Bug 2012832

Summary: Snapshot recovery reports false result
Product: [oVirt] vdsm Reporter: Liran Rotenberg <lrotenbe>
Component: CoreAssignee: Liran Rotenberg <lrotenbe>
Status: CLOSED CURRENTRELEASE QA Contact: Nisim Simsolo <nsimsolo>
Severity: high Docs Contact:
Priority: unspecified    
Version: 4.40.13CC: ahadas, bugs, nsimsolo
Target Milestone: ovirt-4.4.10Keywords: ZStream
Target Release: 4.40.100Flags: pm-rhel: ovirt-4.4+
Hardware: Unspecified   
OS: Unspecified   
Whiteboard:
Fixed In Version: vdsm-4.40.100 Doc Type: Bug Fix
Doc Text:
When creating a snapshot and entering the recovery mode, a false result could appear. Now, it will report the right result of the snapshot operation based on the new volumes usage.
Story Points: ---
Clone Of: Environment:
Last Closed: 2022-01-19 07:00:13 UTC Type: Bug
Regression: --- Mount Type: ---
Documentation: --- CRM:
Verified Versions: Category: ---
oVirt Team: Virt RHEL 7.3 requirements from Atomic Host:
Cloudforms Team: --- Target Upstream Version:
Embargoed:

Description Liran Rotenberg 2021-10-11 12:00:52 UTC
Description of problem:
When creating a snapshot with or without memory, the VDSM may crash.
For that we introduced the recovery mechanism. The mechanism was in thought on memory snapshot only, and catching if libvirt domain job is running. If the domain job ended and VDSM comes back afterwards it may report the snapshot as succeeded, making a false report and unused entities (like memory disk) that look as usable.
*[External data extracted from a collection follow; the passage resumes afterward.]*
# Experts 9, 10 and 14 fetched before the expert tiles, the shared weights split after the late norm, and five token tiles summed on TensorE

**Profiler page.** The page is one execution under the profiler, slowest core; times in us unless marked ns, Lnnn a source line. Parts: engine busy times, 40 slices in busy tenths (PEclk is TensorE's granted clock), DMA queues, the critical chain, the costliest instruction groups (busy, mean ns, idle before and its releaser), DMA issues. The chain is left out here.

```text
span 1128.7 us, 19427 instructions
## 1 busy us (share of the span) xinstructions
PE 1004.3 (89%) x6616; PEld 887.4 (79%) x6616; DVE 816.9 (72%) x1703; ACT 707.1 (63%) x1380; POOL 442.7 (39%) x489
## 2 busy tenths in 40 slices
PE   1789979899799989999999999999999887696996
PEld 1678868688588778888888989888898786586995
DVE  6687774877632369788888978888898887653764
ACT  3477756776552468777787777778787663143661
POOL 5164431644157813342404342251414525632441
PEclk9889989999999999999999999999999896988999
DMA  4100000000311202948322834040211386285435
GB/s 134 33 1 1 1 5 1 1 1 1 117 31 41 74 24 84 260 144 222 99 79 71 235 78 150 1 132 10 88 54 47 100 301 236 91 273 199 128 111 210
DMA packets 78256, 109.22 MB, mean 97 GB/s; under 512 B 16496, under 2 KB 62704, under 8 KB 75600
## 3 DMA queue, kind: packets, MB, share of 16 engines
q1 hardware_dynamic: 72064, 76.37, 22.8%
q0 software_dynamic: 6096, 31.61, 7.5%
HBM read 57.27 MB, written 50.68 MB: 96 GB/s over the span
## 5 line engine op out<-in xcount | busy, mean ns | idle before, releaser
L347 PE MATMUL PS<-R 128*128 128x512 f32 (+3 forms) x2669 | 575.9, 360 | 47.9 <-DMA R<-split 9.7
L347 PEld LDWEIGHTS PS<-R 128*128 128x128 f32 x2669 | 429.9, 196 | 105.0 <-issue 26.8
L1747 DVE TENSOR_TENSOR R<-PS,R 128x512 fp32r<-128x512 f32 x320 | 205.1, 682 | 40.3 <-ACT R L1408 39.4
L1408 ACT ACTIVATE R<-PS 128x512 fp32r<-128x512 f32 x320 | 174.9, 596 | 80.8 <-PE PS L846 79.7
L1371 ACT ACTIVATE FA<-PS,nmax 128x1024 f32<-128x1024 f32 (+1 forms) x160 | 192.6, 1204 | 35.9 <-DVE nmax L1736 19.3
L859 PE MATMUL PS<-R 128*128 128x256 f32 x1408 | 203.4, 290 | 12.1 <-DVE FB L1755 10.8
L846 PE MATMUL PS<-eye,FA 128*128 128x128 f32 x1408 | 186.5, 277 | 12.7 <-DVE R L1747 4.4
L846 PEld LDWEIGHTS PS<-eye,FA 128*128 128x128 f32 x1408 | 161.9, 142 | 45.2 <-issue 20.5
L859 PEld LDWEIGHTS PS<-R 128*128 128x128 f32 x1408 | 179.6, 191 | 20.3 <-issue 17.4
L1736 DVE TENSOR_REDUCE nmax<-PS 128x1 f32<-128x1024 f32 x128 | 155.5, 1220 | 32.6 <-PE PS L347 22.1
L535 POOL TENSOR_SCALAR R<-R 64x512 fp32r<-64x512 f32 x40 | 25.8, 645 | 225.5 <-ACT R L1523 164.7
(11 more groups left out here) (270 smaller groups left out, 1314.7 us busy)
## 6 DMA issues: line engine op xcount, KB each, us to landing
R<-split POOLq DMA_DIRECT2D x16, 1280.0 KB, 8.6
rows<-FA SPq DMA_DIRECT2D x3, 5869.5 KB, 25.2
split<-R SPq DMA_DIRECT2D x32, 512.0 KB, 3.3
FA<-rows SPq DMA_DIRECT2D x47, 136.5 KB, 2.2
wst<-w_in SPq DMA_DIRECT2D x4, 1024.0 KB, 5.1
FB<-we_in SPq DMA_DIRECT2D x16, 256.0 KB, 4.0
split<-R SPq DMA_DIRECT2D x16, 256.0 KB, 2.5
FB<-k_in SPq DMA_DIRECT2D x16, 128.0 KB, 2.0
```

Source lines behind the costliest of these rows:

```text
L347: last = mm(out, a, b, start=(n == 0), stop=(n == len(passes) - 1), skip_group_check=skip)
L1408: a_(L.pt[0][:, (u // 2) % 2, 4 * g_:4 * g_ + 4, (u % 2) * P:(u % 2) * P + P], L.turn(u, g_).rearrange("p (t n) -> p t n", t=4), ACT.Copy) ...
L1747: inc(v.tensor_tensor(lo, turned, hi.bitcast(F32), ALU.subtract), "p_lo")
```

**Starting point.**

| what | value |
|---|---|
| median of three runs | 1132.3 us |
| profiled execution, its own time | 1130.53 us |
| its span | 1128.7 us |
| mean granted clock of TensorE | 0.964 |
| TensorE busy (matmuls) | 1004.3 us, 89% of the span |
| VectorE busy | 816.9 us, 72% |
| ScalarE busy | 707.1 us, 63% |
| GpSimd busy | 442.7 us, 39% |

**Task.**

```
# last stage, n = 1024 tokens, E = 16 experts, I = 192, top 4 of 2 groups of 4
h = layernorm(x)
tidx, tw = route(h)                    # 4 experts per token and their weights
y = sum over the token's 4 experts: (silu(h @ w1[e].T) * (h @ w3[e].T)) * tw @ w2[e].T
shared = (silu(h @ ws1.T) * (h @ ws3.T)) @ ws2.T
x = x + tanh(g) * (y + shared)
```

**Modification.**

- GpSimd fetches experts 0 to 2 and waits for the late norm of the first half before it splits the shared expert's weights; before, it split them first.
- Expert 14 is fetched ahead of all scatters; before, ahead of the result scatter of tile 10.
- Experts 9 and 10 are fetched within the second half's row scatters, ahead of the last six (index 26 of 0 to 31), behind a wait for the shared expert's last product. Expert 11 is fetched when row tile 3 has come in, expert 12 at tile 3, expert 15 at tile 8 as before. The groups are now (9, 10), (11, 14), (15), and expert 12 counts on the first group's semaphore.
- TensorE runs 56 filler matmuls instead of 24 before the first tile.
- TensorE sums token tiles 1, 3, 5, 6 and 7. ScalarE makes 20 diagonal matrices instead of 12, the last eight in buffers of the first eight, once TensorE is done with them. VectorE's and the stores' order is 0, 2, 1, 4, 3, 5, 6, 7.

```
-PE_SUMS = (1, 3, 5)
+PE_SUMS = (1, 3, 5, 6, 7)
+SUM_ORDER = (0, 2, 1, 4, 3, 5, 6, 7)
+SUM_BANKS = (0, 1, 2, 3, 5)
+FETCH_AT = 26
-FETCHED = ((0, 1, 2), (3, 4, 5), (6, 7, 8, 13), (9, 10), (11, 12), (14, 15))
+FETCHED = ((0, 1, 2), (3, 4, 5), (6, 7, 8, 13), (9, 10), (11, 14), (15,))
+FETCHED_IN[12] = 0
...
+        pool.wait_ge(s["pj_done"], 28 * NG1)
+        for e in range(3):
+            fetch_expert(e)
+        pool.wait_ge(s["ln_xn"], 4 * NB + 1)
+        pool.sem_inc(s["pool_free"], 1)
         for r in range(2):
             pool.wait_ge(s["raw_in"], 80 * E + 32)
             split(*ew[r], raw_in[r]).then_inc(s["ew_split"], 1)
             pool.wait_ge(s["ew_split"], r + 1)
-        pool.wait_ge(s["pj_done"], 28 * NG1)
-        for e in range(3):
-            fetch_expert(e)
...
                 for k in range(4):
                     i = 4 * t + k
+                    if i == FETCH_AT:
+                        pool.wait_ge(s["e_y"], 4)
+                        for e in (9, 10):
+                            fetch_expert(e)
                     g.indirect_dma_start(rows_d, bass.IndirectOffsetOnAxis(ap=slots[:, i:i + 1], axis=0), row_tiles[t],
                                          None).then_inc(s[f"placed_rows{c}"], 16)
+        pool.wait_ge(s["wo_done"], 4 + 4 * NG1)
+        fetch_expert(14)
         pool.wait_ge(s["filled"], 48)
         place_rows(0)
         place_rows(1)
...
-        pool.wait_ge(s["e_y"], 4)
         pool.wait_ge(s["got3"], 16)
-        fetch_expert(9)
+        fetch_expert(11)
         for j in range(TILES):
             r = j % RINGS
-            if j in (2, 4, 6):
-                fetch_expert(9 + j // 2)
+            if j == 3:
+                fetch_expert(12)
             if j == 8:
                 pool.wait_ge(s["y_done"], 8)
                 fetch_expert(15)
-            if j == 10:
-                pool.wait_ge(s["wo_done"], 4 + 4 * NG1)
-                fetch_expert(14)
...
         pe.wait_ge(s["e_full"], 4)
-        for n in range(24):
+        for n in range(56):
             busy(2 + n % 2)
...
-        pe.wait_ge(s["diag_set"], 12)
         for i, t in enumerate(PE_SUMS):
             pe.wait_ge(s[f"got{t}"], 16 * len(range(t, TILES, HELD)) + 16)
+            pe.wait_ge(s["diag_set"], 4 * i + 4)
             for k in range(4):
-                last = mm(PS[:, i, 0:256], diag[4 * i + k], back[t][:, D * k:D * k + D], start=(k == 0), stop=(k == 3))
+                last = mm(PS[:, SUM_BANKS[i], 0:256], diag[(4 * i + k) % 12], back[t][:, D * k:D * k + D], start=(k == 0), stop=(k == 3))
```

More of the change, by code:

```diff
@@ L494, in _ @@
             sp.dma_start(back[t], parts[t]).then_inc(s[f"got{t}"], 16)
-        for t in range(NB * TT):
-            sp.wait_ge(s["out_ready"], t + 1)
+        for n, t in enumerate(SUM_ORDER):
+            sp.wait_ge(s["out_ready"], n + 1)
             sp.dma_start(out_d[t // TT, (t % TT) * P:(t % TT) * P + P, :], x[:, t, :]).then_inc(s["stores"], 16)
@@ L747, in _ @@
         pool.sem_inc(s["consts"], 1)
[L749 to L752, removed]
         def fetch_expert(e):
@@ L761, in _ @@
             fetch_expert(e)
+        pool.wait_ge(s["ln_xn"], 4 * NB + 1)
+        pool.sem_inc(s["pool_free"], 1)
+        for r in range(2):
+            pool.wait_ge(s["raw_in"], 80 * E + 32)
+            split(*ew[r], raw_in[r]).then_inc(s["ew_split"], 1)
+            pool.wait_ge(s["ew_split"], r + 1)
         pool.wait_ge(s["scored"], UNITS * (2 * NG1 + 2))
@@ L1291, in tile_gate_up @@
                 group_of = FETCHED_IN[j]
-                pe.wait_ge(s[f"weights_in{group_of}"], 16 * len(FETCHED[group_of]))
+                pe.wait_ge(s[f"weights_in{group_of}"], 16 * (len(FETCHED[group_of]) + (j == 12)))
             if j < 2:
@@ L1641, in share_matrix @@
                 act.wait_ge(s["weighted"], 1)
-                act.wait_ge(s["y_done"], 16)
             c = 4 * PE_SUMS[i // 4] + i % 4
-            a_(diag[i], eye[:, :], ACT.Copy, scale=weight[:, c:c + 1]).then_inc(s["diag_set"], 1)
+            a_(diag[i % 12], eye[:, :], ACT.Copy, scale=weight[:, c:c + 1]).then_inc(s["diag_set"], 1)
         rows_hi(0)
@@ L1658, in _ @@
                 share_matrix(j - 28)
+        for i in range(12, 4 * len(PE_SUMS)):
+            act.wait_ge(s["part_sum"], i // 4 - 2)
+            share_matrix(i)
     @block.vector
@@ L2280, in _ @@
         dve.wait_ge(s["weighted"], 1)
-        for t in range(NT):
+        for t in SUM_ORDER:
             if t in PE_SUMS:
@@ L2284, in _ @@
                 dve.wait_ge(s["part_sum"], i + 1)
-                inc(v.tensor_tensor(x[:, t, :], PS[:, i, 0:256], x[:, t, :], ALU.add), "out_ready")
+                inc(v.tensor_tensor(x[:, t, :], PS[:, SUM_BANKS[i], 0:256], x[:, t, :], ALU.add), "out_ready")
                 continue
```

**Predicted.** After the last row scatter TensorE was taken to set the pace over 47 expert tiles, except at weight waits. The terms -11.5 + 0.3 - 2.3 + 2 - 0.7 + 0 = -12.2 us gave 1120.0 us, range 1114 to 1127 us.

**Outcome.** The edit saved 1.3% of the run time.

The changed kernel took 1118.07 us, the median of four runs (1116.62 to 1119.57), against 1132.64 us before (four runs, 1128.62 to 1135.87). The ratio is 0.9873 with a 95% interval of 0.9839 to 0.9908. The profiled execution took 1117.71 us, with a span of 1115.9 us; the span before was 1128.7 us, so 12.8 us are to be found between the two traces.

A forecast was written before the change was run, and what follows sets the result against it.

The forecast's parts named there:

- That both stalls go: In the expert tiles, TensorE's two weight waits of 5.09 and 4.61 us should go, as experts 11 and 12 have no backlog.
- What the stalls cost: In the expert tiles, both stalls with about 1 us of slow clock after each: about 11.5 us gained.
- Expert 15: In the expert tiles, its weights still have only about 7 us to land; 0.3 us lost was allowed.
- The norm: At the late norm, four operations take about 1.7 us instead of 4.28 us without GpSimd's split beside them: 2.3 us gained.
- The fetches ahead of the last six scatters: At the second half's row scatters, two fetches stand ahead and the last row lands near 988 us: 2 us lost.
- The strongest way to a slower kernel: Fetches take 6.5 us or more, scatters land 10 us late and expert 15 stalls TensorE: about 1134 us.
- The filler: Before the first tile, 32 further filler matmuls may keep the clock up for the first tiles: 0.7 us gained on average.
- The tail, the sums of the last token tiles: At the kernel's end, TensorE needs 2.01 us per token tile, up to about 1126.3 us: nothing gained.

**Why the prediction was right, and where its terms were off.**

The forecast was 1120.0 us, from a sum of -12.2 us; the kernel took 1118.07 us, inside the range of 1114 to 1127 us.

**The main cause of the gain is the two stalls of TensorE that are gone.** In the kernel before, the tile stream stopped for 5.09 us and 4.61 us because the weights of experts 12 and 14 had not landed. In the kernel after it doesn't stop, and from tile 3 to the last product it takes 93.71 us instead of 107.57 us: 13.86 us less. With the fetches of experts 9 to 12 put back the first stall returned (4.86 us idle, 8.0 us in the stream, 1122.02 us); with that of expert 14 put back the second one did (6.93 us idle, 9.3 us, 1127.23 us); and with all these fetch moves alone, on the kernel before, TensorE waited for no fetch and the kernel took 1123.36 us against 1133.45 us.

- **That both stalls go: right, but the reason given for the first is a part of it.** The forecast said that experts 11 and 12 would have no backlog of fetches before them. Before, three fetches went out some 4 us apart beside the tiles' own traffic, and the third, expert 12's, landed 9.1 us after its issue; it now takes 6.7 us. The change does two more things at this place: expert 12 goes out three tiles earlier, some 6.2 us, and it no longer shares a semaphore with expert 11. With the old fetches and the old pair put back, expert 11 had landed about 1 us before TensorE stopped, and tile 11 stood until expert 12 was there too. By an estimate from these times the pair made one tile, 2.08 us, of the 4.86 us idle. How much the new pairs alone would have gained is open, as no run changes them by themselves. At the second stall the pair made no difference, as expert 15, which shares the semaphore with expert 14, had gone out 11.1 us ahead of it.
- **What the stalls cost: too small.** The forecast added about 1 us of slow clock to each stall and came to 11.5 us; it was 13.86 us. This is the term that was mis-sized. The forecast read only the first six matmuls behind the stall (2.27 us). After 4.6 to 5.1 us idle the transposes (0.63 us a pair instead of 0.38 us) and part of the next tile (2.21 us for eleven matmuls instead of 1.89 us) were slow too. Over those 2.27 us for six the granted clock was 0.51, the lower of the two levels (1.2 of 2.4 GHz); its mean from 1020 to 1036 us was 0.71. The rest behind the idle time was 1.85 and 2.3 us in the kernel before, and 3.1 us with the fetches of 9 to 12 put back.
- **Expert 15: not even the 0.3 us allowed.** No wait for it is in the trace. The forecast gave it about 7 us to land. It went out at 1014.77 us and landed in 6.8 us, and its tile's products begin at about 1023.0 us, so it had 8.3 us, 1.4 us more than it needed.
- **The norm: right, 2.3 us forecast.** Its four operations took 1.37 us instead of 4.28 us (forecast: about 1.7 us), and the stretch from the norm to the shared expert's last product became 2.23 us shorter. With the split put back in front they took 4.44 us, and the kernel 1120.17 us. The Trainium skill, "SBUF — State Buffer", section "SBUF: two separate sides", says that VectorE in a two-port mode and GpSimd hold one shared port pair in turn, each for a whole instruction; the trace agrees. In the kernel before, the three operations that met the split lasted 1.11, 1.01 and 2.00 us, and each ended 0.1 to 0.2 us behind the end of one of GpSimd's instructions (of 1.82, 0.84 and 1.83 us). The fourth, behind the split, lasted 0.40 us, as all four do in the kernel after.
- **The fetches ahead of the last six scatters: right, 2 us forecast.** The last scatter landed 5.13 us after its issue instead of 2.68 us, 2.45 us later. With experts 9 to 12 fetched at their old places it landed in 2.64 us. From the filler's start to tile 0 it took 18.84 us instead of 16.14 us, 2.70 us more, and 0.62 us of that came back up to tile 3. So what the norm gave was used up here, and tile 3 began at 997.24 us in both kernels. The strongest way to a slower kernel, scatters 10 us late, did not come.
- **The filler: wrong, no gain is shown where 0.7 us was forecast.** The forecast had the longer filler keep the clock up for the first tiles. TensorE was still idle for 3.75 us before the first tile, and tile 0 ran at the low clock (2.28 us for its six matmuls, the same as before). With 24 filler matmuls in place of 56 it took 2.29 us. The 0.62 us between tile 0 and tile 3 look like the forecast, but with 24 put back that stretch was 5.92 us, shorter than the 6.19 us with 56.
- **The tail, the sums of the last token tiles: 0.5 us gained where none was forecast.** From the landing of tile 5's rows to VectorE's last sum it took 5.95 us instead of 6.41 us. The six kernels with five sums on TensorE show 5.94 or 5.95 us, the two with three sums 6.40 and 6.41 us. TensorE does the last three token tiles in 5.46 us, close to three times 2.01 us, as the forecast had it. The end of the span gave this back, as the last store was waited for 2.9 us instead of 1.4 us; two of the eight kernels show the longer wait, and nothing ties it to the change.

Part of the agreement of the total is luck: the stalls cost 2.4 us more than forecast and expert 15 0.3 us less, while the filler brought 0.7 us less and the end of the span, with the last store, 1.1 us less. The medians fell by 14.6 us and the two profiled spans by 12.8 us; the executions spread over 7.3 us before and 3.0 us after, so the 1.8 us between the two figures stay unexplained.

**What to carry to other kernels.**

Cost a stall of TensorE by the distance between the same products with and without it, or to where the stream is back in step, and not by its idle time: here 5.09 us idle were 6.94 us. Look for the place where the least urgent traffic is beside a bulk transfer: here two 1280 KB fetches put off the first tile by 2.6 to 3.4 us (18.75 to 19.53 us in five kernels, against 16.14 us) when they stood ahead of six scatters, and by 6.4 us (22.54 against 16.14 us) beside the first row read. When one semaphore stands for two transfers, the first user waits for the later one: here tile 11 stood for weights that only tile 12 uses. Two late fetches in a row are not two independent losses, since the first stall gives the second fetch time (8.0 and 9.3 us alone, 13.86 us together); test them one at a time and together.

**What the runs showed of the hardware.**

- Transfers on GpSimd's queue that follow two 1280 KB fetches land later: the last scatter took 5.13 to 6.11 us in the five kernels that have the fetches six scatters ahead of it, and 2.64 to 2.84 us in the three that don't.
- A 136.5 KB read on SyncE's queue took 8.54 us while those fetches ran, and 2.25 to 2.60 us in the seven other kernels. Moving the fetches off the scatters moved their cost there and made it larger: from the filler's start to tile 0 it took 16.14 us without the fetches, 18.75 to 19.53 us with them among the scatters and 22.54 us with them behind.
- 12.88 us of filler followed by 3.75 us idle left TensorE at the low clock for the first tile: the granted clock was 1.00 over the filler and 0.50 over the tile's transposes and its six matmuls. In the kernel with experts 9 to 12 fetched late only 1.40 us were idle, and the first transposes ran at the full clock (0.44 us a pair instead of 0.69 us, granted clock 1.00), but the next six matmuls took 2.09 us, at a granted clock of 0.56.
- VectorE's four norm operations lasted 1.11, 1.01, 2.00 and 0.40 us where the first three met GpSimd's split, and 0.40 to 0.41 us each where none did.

It may also lead later on to merge problems.

To summary:
- If we are in the middle of the domain job, we will catch it in recover since we check the domain job and that's fine.
- If we are after the domain job, it will act as succeed(semi-true, since the operation might have failed and we missed it somehow).
- If we are before the domain job, it will act wrong, marking it as succeed.

Steps to Reproduce:
1. Create a VM with large amount of memory (minimum 10 GB, to give enough time to kill vdsmd service on the host).
2. Load the VM memory.
3. Create snapshot with memory (again, to have time).
4. 
   a. Kill VDSM before it reaches to the libvirt call (after writing the snapshot metadata to the VM - hard to reproduce without code modification).
   b. Kill VDSM after the call to libvirt (without letting it to go up again), abort the snapshot (domain job) on libvirt - to fail the snapshot creation, start VDSM again afterwards.

Actual results:
VDSM reports snapshot as succeed, makes the engine report likewise. While the snapshot failed or not executed.

Expected results:
Report on failure when needed.

Additional info:
It will be much easier to reproduce (and possibly checking non-memory snapshot as well), if you modify the code to add sleep on the right spot.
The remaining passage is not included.